Start of Records to use

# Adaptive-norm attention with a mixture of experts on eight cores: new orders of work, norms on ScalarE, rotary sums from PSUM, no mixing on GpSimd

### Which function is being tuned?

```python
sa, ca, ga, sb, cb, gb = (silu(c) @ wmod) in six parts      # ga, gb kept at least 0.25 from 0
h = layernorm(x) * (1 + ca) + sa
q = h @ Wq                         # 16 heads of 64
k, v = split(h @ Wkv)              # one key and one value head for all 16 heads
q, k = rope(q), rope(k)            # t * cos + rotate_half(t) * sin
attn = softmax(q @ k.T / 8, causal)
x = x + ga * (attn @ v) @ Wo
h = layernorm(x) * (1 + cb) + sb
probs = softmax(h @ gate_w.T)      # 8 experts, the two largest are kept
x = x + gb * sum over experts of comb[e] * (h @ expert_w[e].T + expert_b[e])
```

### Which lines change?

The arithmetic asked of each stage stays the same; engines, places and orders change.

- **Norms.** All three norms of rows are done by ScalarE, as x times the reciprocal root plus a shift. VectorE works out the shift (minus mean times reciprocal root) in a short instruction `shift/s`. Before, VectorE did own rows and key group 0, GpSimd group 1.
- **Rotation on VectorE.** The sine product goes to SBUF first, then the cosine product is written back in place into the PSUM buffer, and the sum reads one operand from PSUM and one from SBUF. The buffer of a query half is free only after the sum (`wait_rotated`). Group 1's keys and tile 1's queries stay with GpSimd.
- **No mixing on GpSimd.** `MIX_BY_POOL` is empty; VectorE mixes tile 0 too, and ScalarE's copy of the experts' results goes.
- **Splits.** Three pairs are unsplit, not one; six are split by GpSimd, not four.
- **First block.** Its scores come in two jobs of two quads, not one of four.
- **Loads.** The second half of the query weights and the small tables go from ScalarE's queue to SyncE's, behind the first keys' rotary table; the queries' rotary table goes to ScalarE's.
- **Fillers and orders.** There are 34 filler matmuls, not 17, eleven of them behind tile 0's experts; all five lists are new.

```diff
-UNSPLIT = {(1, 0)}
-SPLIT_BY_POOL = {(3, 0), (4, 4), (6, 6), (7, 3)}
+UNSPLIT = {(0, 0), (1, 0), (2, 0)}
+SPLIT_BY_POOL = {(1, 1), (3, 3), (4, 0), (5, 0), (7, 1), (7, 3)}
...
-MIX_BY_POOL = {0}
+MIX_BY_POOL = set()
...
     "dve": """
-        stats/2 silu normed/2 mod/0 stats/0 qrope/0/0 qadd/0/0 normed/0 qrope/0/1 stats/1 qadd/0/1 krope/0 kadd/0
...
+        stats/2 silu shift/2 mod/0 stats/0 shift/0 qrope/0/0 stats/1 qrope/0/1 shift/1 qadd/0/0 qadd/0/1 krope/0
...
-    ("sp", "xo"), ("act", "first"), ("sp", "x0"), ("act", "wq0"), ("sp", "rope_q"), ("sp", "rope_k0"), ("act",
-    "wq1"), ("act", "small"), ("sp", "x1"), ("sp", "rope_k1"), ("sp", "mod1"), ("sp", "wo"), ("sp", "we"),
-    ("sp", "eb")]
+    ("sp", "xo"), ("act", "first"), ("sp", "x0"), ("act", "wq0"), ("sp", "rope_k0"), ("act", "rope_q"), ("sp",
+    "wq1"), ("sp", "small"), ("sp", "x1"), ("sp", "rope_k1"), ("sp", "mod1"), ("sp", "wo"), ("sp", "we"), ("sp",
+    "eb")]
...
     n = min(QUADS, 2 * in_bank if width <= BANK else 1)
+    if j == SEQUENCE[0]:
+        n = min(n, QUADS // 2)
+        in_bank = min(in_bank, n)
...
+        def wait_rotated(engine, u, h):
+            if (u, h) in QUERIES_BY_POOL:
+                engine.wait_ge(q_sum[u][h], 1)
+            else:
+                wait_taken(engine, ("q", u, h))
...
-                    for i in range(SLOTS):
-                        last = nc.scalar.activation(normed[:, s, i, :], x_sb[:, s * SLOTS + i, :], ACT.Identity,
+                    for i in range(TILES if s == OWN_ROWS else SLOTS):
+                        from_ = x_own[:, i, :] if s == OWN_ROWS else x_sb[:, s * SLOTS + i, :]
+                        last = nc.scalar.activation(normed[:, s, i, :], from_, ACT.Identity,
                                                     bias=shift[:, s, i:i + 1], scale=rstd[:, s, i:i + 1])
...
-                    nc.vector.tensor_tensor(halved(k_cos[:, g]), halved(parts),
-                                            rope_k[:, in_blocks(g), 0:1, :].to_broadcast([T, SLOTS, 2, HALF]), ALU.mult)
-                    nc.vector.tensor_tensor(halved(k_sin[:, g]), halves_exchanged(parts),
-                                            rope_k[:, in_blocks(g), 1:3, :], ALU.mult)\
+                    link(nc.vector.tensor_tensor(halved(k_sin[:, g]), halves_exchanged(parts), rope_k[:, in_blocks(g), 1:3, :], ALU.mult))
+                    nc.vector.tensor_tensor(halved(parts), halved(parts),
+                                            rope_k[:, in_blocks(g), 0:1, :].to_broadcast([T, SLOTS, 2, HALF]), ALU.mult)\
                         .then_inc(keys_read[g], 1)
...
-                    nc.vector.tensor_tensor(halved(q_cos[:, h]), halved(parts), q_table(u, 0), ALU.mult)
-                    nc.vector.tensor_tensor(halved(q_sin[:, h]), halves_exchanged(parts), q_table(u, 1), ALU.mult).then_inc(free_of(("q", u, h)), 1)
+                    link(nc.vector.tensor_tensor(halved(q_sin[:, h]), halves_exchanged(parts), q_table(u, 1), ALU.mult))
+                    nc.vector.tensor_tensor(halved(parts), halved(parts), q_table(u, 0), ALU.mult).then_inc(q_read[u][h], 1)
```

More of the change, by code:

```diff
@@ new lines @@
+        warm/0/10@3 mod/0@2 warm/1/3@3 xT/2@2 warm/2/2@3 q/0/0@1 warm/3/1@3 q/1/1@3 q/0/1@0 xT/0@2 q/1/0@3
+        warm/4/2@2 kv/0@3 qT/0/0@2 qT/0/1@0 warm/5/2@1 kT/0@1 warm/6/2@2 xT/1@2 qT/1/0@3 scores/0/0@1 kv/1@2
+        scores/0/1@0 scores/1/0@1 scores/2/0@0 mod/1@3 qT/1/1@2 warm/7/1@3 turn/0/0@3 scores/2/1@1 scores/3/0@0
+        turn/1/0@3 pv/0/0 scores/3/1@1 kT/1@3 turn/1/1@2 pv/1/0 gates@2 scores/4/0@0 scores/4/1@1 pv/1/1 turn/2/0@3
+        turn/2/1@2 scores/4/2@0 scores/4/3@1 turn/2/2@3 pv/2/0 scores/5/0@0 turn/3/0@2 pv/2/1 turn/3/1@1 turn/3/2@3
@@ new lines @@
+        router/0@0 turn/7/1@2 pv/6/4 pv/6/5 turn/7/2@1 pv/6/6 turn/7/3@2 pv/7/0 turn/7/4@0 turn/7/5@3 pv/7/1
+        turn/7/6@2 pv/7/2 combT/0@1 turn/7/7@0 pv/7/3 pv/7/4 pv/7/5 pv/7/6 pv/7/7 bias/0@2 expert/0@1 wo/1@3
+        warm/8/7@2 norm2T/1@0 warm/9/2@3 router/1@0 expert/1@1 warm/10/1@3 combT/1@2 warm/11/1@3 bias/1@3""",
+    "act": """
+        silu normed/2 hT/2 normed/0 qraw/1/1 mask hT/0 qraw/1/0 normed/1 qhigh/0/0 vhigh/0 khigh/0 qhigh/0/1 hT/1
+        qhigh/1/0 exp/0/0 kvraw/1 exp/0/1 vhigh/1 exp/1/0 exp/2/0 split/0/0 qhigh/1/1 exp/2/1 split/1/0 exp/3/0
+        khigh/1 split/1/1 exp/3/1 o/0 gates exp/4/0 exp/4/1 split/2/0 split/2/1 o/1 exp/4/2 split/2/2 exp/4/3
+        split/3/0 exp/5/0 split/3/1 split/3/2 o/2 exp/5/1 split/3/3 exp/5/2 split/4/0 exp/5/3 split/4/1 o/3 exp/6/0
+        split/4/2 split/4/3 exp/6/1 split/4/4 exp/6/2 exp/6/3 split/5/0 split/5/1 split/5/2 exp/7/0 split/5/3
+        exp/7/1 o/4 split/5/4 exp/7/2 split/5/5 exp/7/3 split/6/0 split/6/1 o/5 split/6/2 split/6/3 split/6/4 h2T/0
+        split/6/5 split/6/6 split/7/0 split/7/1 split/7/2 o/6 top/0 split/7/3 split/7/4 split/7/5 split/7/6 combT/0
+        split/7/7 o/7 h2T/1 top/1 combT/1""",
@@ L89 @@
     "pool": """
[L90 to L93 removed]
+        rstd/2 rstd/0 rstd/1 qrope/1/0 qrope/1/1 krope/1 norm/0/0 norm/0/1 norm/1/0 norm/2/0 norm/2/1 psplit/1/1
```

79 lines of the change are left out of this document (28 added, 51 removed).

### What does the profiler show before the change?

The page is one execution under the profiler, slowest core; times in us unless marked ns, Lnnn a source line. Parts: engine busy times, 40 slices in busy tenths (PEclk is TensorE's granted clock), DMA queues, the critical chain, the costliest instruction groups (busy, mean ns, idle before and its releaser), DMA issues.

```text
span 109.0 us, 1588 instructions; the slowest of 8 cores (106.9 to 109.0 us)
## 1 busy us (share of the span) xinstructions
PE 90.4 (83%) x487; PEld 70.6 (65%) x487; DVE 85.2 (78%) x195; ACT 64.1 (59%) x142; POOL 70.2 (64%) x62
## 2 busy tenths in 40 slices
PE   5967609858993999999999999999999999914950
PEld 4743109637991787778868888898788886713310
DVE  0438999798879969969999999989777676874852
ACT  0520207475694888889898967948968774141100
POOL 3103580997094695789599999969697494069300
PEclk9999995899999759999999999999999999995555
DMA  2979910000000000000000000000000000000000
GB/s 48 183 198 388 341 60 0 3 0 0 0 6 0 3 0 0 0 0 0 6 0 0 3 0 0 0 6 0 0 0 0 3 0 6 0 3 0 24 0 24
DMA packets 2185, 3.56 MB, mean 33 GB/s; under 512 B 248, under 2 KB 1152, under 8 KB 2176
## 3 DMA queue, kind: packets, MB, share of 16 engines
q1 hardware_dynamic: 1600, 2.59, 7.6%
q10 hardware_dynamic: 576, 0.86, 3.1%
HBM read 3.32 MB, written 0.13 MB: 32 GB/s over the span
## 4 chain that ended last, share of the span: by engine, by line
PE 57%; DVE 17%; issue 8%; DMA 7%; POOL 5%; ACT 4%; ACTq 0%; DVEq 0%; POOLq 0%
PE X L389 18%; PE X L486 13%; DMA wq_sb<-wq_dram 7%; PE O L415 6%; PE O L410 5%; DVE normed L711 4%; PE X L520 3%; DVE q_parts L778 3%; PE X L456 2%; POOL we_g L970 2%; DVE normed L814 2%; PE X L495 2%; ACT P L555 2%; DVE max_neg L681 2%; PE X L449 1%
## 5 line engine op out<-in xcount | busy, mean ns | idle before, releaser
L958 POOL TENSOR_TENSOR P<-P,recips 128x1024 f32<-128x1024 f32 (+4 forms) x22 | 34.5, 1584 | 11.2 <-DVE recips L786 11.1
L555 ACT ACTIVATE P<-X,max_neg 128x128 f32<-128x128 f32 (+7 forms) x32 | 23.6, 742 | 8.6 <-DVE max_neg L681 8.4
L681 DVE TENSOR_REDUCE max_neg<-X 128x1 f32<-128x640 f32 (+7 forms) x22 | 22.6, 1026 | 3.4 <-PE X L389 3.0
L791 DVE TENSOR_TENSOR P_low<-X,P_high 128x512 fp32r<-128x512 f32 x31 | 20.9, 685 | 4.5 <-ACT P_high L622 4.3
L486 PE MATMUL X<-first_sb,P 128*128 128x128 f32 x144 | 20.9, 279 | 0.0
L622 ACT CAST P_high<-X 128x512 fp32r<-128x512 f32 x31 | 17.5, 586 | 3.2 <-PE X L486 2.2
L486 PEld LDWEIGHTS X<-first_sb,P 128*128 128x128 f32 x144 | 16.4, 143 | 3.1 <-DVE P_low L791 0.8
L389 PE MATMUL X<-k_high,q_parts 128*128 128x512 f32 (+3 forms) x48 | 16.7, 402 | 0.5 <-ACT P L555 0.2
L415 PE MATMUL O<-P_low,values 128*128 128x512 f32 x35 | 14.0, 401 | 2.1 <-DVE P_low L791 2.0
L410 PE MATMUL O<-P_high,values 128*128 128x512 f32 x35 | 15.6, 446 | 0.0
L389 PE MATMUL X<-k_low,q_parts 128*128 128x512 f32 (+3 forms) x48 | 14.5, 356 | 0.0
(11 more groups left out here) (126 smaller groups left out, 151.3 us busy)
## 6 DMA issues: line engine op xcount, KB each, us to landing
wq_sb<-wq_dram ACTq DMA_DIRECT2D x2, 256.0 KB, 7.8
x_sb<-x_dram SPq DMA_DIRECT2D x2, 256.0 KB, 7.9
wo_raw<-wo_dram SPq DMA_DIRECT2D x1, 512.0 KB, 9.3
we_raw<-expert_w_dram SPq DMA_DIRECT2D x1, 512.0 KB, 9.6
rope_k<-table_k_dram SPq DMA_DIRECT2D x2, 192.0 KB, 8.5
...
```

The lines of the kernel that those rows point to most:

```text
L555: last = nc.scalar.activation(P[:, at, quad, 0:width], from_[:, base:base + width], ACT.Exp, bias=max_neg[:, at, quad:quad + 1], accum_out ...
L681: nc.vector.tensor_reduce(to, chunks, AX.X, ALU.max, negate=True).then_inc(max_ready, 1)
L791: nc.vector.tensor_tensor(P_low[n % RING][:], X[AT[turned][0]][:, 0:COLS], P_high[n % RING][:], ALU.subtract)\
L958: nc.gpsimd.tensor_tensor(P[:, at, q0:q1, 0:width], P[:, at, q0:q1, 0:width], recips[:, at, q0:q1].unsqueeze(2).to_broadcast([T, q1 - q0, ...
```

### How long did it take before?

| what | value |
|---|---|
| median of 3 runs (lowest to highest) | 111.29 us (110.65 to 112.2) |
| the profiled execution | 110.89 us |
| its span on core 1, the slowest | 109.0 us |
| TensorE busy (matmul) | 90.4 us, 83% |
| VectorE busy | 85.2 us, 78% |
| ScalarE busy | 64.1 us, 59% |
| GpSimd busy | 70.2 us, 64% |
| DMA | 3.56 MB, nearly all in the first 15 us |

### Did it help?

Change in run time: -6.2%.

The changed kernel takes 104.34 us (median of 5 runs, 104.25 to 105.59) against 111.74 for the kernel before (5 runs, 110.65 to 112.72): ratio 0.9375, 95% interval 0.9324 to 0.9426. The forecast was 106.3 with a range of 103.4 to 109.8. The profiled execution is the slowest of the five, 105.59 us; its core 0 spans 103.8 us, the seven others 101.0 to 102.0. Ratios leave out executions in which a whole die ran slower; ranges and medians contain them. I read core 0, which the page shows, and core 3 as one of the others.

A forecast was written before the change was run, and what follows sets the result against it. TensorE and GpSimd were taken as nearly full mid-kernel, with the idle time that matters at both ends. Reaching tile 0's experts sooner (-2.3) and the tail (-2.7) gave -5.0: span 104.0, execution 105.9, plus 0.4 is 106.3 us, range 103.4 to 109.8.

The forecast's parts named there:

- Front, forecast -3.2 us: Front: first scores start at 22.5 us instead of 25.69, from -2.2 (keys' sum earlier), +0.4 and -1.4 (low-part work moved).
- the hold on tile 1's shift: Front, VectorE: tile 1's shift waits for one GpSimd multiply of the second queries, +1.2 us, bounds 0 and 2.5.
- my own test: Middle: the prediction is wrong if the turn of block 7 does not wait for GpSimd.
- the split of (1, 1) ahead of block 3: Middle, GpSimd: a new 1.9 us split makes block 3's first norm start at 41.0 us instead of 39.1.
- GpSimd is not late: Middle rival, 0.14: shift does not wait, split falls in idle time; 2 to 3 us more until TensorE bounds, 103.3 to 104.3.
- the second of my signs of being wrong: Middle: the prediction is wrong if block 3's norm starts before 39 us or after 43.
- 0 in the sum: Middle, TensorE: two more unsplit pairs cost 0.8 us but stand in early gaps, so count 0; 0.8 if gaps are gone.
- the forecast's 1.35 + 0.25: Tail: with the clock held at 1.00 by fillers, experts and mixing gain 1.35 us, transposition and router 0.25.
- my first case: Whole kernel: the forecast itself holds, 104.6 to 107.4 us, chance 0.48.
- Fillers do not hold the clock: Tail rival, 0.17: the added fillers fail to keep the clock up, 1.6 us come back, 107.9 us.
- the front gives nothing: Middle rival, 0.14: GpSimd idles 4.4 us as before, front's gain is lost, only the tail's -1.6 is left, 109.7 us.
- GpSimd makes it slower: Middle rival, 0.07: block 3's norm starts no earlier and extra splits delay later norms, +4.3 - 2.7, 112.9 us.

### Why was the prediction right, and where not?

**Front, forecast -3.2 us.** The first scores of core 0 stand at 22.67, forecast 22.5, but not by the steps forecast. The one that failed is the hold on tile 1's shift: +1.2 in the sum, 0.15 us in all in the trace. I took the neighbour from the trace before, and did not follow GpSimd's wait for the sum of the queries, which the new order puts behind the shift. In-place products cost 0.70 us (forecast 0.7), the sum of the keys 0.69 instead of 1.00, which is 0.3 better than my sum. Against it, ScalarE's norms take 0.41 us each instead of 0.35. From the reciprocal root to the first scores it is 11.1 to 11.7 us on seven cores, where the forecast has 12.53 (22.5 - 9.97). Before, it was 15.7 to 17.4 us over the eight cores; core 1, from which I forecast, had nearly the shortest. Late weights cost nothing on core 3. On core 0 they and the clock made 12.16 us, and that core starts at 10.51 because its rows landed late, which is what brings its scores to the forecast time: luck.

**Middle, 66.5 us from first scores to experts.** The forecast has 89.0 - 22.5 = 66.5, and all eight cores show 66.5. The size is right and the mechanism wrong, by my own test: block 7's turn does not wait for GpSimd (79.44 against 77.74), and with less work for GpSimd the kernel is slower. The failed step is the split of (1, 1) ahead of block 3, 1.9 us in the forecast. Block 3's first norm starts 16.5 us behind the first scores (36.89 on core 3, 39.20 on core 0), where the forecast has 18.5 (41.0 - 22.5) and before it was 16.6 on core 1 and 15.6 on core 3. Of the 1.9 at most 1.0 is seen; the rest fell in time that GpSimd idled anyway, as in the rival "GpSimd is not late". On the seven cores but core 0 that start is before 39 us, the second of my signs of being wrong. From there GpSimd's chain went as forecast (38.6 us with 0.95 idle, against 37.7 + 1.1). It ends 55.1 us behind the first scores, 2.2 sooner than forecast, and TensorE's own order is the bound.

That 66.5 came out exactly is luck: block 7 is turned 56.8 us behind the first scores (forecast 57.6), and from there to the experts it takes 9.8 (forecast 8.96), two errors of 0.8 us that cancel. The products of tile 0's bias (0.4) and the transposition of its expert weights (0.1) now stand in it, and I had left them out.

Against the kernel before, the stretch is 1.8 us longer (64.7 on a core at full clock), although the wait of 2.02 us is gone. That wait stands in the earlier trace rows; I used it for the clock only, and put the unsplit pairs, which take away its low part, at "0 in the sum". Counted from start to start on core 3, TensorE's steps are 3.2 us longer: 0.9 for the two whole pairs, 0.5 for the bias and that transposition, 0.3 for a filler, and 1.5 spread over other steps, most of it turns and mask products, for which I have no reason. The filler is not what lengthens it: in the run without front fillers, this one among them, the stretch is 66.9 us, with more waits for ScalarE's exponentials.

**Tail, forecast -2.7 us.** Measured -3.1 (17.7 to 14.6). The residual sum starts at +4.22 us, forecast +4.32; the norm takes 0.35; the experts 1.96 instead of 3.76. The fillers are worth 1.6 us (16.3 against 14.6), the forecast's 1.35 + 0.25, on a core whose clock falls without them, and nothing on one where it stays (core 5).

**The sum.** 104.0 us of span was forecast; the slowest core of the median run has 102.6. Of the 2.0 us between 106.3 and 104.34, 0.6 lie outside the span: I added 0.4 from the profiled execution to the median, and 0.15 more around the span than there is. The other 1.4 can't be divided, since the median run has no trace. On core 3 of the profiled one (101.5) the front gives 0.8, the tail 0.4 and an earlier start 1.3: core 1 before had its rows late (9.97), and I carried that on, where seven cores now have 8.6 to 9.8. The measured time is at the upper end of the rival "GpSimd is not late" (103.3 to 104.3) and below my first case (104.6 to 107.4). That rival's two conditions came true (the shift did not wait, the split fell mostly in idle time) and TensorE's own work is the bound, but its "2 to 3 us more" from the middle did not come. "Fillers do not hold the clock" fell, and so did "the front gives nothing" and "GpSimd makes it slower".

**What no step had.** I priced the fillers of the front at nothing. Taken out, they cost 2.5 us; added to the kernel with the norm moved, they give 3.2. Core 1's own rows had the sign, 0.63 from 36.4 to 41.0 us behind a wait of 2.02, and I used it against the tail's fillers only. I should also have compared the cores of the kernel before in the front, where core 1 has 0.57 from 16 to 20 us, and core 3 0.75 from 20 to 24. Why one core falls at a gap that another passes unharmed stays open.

End of Records to use

Exercise
Copy out each line of the data containing the string "ACTq".

Response below
PE 57%; DVE 17%; issue 8%; DMA 7%; POOL 5%; ACT 4%; ACTq 0%; DVEq 0%; POOLq 0%
wq_sb<-wq_dram ACTq DMA_DIRECT2D x2, 256.0 KB, 7.8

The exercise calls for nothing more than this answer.